TASK TO CARRY OUT: Go through the listing below from the line containing "L0_attn_Wq: float32 [2048, 2048]" to its last line, retyping each line exactly and nothing else.

DATA SECTION:

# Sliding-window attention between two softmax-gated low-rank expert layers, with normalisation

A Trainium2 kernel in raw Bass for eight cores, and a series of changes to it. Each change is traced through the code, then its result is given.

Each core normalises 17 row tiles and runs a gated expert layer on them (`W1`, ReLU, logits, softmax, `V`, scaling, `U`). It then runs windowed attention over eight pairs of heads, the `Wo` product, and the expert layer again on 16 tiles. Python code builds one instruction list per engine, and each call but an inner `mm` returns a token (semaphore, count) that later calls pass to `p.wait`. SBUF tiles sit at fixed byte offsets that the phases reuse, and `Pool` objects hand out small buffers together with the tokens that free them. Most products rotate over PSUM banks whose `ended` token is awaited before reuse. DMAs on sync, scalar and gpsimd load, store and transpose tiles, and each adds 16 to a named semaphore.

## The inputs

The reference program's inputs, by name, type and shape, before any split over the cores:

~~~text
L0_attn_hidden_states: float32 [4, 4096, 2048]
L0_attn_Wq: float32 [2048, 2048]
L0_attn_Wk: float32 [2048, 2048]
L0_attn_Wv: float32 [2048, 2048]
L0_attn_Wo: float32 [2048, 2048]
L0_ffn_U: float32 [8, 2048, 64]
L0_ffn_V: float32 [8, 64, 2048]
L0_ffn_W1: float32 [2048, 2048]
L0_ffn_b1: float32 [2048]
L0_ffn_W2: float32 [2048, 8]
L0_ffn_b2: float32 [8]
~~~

EXERCISE ANSWER:
L0_attn_Wq: float32 [2048, 2048]
L0_attn_Wk: float32 [2048, 2048]
L0_attn_Wv: float32 [2048, 2048]
L0_attn_Wo: float32 [2048, 2048]
L0_ffn_U: float32 [8, 2048, 64]
L0_ffn_V: float32 [8, 64, 2048]
L0_ffn_W1: float32 [2048, 2048]
L0_ffn_b1: float32 [2048]
L0_ffn_W2: float32 [2048, 8]
L0_ffn_b2: float32 [8]
~~~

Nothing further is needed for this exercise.